Reducing Irrelevant Context

"Garbage in, garbage out" applies perfectly to RAG. Even if you retrieve the right document, if it's surrounded by 2,000 words of legal boilerplate or website headers, the LLM might hallucinate or fail to see the relevant details.

The Goal: High Information Density

Your objective is to provide the LLM with the maximum amount of relevant information using the minimum number of tokens.

Technique 1: Post-Retrieval Scraping

If you retrieve a chunk from a web page, don't send the full HTML. Use a library like BeautifulSoup or Trafilatura to extract only the narrative text.

Technique 2: LLM-Based Summarization

Before sending retrieved chunks to your final prompt, run a fast, cheap model (like Claude 3 Haiku) to summarize them.

summary_prompt = f"Summarize the following document focusing only on facts related to {user_query}: {retrieved_doc}"

Technique 3: Contextual Compression

This is a LangChain feature where you use an embedding model to "compress" a document by keeping only the sentences that are semantically close to the query.

from langchain.retrievers.document_compressors import EmbeddingsFilter
filter = EmbeddingsFilter(embeddings=embeddings, similarity_threshold=0.76)
compressed_docs = filter.compress_documents(docs, query)

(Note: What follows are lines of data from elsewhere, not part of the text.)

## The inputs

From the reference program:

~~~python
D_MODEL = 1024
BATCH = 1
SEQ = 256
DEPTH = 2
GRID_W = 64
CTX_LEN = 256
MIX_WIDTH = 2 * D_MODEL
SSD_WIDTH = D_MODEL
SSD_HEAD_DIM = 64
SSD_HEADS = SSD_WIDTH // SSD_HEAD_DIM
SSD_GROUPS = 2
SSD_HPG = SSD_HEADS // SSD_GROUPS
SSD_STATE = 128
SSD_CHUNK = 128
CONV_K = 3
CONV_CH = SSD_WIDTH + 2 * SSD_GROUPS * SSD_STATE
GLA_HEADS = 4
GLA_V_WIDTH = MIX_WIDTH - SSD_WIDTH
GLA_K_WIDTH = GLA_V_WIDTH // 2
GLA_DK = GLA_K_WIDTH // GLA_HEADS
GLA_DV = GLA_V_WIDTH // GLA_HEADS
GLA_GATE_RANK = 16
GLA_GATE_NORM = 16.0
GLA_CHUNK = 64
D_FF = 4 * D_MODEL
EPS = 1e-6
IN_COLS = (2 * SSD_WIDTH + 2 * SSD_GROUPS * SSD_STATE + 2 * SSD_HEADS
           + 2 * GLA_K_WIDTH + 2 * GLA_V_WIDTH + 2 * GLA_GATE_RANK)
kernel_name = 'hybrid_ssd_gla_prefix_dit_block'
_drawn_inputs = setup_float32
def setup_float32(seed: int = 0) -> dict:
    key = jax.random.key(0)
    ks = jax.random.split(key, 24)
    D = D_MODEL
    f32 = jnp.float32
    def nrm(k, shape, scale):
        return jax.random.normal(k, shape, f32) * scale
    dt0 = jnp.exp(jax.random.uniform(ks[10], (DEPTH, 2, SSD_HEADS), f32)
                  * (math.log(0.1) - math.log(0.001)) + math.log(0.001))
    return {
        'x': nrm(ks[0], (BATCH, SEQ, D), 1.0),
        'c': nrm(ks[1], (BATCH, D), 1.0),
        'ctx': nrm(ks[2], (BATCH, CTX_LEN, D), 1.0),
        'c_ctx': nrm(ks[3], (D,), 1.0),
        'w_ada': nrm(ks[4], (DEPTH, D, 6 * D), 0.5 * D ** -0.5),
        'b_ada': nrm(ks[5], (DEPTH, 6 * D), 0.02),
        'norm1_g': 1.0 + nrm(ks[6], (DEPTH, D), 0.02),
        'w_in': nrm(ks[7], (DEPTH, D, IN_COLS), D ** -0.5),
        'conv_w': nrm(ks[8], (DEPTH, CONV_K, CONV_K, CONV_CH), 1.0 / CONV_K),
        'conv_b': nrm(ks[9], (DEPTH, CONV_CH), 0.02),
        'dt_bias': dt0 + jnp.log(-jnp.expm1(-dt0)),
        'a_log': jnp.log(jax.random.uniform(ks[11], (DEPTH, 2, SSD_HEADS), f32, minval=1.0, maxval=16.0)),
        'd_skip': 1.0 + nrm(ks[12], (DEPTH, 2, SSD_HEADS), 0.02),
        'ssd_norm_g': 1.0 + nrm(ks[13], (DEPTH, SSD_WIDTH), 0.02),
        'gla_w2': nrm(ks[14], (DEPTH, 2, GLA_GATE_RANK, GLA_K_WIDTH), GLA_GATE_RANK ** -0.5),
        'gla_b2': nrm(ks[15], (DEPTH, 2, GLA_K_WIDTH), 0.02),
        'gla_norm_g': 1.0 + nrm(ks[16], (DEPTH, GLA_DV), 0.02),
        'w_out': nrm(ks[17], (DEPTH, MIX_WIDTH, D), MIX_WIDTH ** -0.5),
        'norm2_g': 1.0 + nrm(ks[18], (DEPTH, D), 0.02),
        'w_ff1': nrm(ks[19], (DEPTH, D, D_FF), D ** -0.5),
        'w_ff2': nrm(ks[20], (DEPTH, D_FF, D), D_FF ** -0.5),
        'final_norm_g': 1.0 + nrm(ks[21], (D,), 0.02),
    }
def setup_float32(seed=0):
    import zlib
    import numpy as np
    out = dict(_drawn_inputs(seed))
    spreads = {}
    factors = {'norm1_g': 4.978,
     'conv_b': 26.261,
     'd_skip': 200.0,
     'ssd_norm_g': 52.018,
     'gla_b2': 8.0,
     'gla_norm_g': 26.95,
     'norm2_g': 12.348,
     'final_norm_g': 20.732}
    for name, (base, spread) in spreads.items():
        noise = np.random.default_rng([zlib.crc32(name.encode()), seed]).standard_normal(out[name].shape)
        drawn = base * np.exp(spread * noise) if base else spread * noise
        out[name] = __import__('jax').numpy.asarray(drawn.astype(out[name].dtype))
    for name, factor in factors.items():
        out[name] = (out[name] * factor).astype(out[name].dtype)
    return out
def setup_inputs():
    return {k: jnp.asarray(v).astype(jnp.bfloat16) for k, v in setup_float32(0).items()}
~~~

Technique 4: Removing Redundancy

If Retrieval returns 5 paragraphs that all say "The price is $50", remove 4 of them. Redundancy confuses LLMs and wastes your money.

Measuring Success

Use the Context Precision metric. This measures the signal-to-noise ratio in your retrieved chunks.

Strategy	Performance Gain	Latency Hit
Native Context	Baseline	0ms
Header/Footer Stripping	High	Low
LLM Summarization	Very High	High
Semantic Filtering	Medium	Medium

Exercises

Why is "Noise" in retrieval more dangerous than having no information at all?
Write a function that removes all lines from a text chunk that contain fewer than 5 words (often headers or noise).
How can you use "Metadata" to decide whether to skip a retrieved document entirely?